Buckley observed then that our contemporary understandings of institutions have fallen on hard times. (Groucho Marx: “Marriage is a great institution. But who wants to live in an institution?”) Today that is even more true. For many Catholics, certainly, trust in the institution of the Church seems downright backward, when its sins are regularly exposed to the light of day. And other communions are not exempt from the criticisms that cascade so easily in our age of information.
Yet in considering the Church as an institution which is in constant struggle, Buckley asks a critical question:
How else can one assess, for example, that secularization of human existence which extinguishes faith and makes impossible that charity which is the destiny offered to human beings, destructive economic and political structures that dehumanize millions, massive movements for the killing of the unborn in what the present pope has called “a culture of death,” the sophisticated acceptance of religious despair as intrinsic to a realistic grasp of human life, and so forth.
His point, among others, is that it is not enough to consider the spiritual life as a “God and me” endeavor.

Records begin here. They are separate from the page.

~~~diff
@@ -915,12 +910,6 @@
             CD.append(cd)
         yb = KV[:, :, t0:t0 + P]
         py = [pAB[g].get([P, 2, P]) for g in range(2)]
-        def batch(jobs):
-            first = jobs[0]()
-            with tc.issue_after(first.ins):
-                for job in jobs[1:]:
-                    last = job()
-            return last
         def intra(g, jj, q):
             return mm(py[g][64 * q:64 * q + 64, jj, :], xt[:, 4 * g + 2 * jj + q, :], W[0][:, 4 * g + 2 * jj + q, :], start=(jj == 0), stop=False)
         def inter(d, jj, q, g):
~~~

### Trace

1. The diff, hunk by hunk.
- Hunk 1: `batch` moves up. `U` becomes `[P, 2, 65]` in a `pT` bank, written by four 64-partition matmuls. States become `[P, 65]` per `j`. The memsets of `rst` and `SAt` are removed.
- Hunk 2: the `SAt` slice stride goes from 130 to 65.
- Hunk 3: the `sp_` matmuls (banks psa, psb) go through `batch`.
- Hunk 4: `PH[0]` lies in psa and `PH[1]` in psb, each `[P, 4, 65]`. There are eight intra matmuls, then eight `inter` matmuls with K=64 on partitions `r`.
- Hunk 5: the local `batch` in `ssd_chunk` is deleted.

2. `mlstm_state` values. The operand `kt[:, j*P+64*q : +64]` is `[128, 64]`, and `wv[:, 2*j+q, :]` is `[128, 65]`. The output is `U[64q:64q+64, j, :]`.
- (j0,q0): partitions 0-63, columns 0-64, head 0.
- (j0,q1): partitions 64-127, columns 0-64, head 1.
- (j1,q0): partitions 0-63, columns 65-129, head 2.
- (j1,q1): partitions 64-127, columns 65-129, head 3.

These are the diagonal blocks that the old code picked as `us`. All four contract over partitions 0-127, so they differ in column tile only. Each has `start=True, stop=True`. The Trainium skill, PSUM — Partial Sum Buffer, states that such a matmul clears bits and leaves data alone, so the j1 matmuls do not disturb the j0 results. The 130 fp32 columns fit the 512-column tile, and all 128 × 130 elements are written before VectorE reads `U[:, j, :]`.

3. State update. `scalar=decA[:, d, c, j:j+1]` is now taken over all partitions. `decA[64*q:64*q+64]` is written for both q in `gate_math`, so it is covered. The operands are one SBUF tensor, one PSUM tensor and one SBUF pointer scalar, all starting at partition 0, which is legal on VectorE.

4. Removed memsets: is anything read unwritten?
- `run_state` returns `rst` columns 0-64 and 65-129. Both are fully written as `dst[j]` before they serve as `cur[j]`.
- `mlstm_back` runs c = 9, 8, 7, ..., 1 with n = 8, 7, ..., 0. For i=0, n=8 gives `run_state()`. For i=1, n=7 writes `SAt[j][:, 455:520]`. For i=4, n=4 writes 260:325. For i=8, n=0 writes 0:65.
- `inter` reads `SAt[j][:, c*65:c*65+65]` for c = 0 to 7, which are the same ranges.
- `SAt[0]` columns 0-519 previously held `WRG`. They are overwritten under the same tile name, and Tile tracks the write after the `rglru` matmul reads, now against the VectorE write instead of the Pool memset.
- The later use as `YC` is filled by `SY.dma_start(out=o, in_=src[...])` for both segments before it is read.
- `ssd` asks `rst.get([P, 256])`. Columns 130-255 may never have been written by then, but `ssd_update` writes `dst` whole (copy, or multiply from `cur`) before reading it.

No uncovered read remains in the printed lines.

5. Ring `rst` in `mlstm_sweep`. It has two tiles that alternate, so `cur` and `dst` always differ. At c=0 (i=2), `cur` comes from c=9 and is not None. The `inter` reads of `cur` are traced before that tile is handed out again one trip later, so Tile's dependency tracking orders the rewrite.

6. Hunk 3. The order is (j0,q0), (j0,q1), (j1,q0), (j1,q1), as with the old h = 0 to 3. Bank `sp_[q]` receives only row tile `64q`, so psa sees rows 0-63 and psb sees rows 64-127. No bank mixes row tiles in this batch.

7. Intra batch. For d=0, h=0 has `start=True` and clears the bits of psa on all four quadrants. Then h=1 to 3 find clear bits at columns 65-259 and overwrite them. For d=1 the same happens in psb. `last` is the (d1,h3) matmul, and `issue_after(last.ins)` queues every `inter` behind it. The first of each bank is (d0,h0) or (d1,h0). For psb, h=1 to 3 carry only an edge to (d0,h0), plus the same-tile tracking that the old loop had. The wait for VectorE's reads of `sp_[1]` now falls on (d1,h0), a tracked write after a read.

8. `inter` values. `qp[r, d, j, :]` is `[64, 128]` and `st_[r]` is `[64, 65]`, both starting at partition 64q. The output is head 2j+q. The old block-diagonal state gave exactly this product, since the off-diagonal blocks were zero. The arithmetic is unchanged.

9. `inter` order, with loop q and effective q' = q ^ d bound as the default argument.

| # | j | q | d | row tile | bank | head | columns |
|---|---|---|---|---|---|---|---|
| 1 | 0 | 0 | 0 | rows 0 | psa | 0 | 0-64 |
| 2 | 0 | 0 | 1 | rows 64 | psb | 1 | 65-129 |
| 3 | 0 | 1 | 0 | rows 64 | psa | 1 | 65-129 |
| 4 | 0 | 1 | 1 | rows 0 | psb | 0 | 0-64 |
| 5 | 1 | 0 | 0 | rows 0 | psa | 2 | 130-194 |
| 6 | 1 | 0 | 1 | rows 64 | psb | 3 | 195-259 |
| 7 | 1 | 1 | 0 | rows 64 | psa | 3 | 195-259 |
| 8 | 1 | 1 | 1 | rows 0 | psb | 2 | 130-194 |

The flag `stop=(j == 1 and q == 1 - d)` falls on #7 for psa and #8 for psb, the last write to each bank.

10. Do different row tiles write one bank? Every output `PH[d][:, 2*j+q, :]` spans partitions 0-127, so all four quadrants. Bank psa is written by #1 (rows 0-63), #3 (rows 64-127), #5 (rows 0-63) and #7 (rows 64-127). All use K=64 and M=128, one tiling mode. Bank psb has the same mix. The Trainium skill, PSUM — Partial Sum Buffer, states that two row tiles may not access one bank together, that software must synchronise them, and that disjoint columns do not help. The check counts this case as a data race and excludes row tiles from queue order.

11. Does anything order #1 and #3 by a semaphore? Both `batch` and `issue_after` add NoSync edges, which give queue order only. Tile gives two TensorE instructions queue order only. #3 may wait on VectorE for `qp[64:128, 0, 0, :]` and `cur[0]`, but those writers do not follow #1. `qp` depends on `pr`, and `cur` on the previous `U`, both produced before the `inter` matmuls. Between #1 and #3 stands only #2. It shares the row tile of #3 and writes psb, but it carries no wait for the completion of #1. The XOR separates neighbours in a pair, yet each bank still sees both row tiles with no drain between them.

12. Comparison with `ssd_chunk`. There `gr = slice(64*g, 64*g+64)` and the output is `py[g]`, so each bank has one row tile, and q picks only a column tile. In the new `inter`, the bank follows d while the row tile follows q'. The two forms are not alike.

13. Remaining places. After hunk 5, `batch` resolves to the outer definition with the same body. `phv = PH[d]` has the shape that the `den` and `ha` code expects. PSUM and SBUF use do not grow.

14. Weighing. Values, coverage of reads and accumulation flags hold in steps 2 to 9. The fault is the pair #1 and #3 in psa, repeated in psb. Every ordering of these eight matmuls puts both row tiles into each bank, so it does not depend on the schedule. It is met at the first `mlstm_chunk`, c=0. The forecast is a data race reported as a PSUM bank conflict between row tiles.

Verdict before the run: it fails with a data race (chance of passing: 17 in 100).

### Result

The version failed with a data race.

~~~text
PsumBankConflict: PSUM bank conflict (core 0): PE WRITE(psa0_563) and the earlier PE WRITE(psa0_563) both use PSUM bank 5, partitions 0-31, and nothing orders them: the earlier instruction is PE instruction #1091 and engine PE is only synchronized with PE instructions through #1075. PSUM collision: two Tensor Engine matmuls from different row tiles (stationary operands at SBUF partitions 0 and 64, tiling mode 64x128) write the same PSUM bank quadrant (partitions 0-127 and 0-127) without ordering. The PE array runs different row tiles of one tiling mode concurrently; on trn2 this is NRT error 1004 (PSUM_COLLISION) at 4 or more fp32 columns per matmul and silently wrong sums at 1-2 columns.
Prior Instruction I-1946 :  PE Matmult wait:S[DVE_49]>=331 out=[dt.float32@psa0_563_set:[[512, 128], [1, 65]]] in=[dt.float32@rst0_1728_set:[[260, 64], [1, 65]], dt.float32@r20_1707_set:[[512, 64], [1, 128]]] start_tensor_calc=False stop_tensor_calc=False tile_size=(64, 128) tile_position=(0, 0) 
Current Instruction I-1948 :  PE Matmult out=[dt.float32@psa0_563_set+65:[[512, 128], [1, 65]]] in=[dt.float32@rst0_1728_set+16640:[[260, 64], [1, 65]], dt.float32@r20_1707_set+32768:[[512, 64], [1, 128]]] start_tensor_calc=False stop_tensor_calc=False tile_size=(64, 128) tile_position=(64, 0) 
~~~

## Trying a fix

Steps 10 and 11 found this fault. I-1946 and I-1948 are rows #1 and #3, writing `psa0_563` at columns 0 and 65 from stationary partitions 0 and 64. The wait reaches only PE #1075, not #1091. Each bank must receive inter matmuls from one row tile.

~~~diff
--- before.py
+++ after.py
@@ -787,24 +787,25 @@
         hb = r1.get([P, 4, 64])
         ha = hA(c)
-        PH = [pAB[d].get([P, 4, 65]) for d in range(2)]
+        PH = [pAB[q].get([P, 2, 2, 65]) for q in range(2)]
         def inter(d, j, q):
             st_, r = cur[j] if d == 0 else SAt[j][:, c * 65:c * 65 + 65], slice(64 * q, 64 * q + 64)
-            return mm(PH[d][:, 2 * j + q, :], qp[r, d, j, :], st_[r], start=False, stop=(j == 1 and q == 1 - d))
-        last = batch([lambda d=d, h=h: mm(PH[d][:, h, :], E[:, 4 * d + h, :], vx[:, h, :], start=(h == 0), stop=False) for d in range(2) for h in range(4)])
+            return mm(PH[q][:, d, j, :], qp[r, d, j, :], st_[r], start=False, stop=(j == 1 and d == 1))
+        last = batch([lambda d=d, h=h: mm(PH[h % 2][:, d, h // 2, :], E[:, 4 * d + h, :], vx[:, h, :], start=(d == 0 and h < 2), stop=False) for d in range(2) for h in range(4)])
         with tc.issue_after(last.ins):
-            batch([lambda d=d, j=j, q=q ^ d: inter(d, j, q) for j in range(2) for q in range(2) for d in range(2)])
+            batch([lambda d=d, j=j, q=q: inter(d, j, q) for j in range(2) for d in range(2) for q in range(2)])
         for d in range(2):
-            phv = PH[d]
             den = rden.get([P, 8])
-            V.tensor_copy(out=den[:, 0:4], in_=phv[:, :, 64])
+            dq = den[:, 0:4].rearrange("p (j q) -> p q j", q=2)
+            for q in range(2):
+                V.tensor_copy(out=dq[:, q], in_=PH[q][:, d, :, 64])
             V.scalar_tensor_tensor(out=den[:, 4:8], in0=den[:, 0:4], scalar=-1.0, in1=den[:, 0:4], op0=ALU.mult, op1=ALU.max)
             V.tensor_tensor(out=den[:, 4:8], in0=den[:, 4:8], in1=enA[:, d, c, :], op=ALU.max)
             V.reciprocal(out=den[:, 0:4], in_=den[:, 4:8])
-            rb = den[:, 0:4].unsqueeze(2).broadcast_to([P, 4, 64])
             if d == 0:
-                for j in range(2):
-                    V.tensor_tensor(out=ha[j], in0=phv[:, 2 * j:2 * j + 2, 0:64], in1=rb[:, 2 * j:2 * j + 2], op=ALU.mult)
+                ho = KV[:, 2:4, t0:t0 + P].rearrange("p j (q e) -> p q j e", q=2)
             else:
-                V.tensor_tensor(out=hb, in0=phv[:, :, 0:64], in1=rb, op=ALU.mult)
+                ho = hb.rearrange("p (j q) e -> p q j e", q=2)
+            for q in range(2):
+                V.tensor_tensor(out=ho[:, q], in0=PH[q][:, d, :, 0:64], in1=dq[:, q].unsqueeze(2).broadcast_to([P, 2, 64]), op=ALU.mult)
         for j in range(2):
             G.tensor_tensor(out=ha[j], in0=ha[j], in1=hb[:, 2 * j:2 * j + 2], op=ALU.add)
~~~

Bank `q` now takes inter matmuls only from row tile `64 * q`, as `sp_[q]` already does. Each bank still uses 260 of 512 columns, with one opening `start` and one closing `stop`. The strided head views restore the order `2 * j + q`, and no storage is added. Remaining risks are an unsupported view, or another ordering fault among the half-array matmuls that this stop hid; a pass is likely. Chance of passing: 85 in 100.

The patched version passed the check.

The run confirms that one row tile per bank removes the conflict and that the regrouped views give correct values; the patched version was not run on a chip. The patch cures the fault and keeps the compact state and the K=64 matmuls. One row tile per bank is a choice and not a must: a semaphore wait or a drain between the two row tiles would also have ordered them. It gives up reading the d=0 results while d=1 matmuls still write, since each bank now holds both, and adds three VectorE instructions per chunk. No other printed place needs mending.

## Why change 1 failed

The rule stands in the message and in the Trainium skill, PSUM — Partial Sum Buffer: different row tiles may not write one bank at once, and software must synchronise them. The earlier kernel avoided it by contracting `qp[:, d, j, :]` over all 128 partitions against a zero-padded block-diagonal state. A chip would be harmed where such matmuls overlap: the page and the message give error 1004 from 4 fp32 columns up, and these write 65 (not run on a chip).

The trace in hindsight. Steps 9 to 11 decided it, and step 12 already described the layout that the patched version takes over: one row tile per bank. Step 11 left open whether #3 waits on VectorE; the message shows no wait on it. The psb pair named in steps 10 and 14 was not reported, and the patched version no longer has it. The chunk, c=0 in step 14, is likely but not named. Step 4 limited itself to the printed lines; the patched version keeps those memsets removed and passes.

There is a necessary dimension of what Ignatius calls quite explicitly “the hierarchical Church” (in his Spanish, la Yglesia hierárchica). The problems our world faces today will not be solved only by individuals, but also by institutions. And a great challenge for all people is to make the Church into a great institution. Our blueprint is still valid: preach the gospel, heal the sick, comfort the lonely, instruct the ignorant, feed the poor, and so on. I don’t think any of us doubt this.
What we lack, I think, is desire. And here is where Ignatian spirituality speaks volumes. As Ignatius suggests, we ought to bring into prayer what we want and desire—in this case, the grace of a new Pentecost, the graces of unity and shared mission and ability to preach in all languages a message of great hope. What I find dispiriting is the sense that sometimes we don’t have that desire, or even want to have it.
But again Ignatius reminds us that any true election—any true desire to build a world that is rightly called “the Reign of God” must be part of the Church’s mission. To say it differently: if it’s not part of the Church’s mission, then it’s not good. To say it differently again: if it’s good, it’s part of the Church’s mission. And here we are talking about discernment.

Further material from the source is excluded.